Locate the line that contains "becomes a view" in the entries below, then repeat it and every following line through the line that contains "start of 1.", exactly, and no others.

[Start of Attachment]

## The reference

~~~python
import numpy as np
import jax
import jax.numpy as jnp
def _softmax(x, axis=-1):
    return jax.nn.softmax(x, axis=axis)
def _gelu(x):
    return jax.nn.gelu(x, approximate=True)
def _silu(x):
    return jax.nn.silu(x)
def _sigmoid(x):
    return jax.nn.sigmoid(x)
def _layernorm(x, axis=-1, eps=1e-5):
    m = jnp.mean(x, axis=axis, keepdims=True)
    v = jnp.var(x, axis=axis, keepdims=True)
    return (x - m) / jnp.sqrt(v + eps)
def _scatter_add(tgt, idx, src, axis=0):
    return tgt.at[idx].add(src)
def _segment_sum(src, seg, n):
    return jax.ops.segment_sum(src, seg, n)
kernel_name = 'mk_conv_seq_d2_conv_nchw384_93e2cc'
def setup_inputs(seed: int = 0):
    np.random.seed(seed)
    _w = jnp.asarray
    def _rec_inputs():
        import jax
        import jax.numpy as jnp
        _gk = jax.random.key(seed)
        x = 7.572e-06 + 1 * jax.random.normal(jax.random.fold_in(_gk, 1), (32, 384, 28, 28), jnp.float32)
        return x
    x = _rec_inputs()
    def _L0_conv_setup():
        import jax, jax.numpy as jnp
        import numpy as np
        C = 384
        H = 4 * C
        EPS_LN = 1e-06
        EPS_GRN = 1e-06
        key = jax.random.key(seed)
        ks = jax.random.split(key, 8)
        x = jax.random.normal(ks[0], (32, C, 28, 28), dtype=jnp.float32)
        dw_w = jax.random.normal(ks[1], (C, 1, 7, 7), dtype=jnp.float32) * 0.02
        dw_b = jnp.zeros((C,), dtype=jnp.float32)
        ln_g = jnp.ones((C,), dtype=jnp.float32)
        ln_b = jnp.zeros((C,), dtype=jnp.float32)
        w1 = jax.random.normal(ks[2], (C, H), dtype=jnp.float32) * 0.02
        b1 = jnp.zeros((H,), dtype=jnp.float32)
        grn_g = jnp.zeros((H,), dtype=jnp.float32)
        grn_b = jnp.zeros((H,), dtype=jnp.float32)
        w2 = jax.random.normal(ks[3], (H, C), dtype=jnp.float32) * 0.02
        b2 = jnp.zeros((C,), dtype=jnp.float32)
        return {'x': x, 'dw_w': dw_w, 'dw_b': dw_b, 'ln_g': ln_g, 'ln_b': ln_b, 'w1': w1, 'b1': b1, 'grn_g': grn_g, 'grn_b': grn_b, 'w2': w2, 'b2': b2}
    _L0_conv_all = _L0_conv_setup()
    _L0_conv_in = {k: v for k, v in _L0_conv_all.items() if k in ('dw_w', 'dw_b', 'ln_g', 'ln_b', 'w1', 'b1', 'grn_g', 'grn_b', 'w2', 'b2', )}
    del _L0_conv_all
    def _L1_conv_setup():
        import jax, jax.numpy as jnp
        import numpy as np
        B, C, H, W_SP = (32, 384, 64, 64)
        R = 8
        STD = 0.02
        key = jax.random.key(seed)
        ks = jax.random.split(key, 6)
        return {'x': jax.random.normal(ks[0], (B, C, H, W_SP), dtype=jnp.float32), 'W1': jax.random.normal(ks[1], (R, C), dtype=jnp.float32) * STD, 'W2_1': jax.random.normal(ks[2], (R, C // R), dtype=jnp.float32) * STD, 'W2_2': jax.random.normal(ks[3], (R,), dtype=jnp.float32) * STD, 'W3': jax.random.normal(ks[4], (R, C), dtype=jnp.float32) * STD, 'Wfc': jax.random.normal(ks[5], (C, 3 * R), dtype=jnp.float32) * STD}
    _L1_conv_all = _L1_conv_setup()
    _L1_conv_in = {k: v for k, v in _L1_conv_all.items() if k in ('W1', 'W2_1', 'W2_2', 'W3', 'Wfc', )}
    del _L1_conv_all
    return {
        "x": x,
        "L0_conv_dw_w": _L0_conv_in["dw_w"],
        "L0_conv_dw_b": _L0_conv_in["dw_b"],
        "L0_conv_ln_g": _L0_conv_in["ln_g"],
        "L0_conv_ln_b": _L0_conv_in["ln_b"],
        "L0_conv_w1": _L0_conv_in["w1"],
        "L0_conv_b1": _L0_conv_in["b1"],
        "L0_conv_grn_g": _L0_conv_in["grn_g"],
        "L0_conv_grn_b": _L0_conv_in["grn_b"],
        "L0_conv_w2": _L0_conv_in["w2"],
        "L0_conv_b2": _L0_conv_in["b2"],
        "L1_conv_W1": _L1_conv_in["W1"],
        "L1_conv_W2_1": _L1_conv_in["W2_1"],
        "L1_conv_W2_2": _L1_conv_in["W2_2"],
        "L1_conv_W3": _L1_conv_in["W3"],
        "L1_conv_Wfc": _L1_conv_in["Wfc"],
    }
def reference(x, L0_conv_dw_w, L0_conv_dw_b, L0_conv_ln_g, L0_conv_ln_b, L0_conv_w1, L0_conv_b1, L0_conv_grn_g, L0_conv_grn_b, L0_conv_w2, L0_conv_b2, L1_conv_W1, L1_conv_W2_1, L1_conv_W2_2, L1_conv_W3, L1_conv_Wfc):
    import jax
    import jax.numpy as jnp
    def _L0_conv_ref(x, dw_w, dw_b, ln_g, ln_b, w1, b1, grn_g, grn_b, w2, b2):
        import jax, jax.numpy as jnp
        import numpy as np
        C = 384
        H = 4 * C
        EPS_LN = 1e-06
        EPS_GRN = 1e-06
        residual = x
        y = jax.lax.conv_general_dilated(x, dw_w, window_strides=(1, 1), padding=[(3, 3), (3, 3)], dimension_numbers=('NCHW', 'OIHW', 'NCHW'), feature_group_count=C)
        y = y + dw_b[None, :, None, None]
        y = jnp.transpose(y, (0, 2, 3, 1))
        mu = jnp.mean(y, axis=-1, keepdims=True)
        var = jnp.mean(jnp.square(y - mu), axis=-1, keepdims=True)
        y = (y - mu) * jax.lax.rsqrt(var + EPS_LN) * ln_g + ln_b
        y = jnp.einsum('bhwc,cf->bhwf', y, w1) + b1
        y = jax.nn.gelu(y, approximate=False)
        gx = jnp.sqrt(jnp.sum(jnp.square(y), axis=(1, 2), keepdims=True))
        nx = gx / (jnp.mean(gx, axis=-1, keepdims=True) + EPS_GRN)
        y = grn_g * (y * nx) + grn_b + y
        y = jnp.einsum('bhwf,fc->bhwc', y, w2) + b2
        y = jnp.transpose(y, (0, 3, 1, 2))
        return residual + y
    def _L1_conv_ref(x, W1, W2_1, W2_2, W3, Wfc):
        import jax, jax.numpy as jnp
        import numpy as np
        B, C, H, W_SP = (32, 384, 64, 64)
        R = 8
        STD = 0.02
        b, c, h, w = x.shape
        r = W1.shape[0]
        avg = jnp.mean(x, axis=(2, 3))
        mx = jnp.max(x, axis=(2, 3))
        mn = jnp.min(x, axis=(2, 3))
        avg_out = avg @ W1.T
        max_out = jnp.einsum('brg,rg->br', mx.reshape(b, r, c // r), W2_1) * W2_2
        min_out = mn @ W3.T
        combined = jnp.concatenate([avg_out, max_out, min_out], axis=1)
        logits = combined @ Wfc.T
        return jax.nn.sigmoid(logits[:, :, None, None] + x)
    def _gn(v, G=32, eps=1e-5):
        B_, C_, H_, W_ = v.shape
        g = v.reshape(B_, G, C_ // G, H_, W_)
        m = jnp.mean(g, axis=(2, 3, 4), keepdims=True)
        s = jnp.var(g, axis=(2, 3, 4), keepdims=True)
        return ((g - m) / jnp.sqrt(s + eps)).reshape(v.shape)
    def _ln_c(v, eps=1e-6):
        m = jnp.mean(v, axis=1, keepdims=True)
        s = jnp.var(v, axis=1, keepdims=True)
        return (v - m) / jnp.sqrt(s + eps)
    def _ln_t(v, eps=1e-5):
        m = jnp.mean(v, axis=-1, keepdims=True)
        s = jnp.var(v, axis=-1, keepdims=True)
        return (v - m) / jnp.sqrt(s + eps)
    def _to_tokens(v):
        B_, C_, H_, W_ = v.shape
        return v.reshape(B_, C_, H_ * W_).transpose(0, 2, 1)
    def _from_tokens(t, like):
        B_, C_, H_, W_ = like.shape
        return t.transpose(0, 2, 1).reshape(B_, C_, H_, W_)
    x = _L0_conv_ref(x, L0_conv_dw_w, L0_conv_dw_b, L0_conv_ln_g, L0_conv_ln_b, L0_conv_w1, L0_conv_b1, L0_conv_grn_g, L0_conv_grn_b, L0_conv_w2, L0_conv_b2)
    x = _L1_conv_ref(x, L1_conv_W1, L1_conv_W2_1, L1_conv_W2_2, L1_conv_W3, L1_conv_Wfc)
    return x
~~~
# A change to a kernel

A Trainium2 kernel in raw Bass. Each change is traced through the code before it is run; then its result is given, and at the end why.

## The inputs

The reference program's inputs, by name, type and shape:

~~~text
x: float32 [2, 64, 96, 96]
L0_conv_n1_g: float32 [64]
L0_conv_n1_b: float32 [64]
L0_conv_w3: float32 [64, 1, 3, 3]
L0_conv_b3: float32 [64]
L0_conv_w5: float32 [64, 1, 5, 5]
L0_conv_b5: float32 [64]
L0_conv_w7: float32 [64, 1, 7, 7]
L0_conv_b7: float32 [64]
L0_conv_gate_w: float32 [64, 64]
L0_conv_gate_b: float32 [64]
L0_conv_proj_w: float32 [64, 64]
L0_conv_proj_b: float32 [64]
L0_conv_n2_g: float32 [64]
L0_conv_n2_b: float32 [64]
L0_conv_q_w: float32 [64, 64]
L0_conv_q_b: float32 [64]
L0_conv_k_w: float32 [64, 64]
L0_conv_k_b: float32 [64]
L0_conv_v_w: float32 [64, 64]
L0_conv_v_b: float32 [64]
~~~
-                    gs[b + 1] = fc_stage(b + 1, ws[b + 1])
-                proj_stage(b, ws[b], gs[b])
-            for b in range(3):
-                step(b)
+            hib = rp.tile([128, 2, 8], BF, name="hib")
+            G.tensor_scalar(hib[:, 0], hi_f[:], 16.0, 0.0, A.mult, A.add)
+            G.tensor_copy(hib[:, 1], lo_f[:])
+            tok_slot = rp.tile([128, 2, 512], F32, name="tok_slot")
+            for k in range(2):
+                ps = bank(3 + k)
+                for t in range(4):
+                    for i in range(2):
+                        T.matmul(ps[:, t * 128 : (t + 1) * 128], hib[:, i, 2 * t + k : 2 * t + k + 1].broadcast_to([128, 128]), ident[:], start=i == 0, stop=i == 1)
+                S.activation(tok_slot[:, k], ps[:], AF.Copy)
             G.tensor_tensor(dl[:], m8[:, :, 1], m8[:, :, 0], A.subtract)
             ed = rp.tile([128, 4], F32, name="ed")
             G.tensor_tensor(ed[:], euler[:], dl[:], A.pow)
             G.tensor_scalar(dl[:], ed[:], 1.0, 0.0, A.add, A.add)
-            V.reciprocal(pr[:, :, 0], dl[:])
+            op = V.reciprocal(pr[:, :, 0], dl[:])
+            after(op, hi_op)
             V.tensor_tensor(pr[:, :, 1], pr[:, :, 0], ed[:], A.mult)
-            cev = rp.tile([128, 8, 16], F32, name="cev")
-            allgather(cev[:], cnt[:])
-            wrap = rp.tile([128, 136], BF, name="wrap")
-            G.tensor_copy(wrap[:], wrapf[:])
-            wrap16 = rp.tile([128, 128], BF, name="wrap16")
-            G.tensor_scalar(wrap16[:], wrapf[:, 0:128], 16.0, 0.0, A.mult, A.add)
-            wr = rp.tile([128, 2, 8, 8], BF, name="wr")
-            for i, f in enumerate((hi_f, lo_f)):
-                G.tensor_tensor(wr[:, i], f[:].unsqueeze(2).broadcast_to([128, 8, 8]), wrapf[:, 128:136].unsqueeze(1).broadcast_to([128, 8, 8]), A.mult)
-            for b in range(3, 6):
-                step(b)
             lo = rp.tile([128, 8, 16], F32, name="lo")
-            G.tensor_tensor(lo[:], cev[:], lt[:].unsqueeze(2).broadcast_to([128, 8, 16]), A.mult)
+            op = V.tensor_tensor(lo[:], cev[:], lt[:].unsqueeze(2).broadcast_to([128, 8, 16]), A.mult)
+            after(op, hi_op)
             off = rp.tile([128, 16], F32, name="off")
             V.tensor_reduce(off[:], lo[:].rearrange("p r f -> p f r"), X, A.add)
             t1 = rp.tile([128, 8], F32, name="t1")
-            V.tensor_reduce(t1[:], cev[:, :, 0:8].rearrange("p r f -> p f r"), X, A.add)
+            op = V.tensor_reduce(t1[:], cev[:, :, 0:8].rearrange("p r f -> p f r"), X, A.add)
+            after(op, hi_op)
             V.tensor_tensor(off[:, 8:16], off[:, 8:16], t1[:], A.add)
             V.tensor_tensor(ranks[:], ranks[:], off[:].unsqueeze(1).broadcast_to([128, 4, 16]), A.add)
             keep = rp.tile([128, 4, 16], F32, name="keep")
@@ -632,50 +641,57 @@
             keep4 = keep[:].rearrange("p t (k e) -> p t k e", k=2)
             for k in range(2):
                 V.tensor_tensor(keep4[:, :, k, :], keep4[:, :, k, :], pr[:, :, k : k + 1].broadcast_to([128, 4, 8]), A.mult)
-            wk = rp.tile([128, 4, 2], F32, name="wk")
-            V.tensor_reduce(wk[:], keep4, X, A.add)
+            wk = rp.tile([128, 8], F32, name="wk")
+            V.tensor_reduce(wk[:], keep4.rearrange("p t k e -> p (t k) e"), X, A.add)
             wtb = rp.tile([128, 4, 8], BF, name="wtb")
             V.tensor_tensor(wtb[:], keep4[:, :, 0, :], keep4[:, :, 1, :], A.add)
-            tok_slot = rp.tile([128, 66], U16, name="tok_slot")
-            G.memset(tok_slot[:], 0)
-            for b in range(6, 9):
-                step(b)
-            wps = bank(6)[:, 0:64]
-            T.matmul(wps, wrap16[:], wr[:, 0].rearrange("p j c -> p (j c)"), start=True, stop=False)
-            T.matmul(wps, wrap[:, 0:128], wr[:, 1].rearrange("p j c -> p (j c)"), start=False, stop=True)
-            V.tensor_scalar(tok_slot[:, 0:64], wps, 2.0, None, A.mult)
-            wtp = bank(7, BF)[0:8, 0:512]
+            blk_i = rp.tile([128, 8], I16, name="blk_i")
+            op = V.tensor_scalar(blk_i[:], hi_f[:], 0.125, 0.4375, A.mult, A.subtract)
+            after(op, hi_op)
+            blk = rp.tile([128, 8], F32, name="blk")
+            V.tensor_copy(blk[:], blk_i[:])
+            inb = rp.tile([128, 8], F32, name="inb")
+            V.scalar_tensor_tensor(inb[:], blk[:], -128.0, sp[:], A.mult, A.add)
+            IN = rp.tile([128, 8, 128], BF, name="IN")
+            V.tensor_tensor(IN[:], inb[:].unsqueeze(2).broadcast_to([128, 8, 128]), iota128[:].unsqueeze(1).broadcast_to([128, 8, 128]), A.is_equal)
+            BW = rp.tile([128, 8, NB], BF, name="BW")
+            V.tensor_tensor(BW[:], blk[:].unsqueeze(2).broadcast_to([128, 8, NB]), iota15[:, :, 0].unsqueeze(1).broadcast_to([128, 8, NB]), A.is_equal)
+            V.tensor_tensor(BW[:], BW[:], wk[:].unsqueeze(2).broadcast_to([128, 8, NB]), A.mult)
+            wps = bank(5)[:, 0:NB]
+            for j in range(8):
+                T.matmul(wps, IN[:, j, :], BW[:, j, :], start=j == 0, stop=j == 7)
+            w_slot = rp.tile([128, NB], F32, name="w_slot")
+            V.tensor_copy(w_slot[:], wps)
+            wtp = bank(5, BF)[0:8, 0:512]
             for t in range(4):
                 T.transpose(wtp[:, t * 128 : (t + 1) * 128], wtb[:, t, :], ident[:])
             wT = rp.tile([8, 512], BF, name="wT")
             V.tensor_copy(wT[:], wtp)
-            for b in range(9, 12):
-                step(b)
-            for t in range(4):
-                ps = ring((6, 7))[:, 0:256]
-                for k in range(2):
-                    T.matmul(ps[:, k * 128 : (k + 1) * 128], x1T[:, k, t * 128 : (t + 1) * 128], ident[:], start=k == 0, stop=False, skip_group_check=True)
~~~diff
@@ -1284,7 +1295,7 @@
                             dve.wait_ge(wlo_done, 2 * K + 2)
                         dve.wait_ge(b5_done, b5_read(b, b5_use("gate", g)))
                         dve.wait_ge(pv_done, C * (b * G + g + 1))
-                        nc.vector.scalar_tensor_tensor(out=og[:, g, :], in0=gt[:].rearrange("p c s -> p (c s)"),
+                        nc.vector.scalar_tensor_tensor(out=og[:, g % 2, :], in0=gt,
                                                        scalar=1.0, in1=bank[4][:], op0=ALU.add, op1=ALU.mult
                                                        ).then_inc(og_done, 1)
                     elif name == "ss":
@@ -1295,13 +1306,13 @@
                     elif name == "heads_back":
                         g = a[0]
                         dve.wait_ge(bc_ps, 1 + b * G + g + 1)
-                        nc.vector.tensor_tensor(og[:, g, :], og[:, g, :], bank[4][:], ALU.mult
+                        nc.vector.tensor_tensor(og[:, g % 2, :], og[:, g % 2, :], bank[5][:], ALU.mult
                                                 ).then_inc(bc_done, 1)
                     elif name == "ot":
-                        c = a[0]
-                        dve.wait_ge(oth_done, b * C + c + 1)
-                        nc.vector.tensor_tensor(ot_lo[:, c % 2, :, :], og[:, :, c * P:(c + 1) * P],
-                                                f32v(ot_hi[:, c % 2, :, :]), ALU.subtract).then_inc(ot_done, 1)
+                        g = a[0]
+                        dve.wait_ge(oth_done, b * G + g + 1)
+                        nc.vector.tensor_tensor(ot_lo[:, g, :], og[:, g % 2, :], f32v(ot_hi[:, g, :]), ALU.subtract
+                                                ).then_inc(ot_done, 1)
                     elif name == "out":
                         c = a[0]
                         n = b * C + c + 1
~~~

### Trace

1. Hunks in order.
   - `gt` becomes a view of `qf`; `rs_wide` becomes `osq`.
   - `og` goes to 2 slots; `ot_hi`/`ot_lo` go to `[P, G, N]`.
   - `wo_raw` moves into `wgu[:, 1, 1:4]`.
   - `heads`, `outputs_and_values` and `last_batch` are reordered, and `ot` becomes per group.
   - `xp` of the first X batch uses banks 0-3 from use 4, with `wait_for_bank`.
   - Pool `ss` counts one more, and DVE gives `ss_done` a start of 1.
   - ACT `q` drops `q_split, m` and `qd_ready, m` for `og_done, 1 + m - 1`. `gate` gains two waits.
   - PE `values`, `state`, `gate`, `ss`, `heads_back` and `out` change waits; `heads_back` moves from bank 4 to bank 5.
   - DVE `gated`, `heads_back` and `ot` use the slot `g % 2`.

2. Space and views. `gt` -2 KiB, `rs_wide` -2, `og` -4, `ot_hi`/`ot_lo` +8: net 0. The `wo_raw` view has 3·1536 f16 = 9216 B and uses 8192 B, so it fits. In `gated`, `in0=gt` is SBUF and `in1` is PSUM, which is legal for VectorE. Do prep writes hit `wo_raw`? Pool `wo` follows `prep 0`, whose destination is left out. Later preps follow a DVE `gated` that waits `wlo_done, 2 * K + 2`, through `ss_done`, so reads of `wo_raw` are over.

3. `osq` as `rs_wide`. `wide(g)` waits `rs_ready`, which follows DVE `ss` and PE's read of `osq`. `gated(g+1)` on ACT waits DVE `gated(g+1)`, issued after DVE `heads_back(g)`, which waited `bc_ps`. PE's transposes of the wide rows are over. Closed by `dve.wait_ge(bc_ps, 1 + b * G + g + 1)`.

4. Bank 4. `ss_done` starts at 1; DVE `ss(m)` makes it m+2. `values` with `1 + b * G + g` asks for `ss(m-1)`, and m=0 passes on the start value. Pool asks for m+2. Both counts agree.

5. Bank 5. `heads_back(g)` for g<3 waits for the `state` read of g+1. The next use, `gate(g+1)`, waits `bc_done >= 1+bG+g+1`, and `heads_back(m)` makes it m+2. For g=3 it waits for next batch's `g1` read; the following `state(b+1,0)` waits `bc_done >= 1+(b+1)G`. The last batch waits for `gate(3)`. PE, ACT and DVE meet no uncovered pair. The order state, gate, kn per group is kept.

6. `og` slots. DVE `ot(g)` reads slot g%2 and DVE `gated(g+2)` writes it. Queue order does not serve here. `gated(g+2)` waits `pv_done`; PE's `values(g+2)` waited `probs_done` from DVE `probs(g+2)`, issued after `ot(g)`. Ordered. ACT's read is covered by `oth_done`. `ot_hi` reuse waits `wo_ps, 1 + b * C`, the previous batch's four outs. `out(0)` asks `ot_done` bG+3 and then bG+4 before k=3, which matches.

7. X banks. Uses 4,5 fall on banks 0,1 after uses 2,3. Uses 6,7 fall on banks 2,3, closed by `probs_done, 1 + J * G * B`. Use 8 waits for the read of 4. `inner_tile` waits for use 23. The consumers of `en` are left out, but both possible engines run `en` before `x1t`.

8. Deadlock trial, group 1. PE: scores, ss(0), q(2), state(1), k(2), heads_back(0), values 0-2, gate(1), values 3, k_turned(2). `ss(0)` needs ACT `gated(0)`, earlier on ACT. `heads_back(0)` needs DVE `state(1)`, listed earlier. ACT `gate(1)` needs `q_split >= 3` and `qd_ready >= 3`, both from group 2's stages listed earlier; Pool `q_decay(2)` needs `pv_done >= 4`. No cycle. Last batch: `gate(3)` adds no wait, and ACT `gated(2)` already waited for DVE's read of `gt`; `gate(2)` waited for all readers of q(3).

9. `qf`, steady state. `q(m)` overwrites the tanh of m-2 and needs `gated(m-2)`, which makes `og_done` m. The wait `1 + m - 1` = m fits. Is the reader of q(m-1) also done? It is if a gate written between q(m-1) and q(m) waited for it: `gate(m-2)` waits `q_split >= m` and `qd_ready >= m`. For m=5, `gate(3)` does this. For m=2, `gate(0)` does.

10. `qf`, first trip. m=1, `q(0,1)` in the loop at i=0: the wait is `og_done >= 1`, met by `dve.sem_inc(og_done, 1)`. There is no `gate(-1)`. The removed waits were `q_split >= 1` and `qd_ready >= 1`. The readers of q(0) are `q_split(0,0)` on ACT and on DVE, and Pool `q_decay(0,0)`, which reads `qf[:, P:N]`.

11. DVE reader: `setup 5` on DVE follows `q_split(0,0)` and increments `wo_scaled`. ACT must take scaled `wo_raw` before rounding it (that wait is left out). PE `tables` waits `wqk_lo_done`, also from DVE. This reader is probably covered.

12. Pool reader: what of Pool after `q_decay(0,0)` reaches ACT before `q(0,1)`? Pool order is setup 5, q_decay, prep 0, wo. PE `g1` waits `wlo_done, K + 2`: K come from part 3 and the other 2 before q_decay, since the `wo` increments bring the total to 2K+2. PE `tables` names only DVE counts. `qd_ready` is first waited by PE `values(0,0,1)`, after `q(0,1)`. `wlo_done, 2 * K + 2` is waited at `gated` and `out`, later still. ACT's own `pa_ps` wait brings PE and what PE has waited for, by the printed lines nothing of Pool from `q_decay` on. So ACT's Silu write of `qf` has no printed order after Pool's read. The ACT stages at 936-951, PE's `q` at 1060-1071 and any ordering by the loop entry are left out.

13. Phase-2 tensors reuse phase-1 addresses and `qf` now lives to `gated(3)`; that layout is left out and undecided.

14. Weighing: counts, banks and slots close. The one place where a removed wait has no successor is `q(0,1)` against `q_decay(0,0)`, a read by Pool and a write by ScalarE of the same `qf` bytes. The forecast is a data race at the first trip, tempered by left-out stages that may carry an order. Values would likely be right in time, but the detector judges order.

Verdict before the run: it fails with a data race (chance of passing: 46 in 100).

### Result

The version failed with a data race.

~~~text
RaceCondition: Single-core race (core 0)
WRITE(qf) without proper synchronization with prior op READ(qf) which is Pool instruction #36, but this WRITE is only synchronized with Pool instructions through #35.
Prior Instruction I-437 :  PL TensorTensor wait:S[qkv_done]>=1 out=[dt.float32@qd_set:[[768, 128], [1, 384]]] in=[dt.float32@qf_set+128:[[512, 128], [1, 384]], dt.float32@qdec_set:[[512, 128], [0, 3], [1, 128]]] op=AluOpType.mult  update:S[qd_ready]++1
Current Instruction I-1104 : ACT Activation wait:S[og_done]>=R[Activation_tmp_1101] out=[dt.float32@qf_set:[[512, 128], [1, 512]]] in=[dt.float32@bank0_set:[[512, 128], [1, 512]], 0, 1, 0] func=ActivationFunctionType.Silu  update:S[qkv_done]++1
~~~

[End of Attachment]

● **PROBLEM SOLUTION**:
   - `gt` becomes a view of `qf`; `rs_wide` becomes `osq`.
   - `og` goes to 2 slots; `ot_hi`/`ot_lo` go to `[P, G, N]`.
   - `wo_raw` moves into `wgu[:, 1, 1:4]`.
   - `heads`, `outputs_and_values` and `last_batch` are reordered, and `ot` becomes per group.
   - `xp` of the first X batch uses banks 0-3 from use 4, with `wait_for_bank`.
   - Pool `ss` counts one more, and DVE gives `ss_done` a start of 1.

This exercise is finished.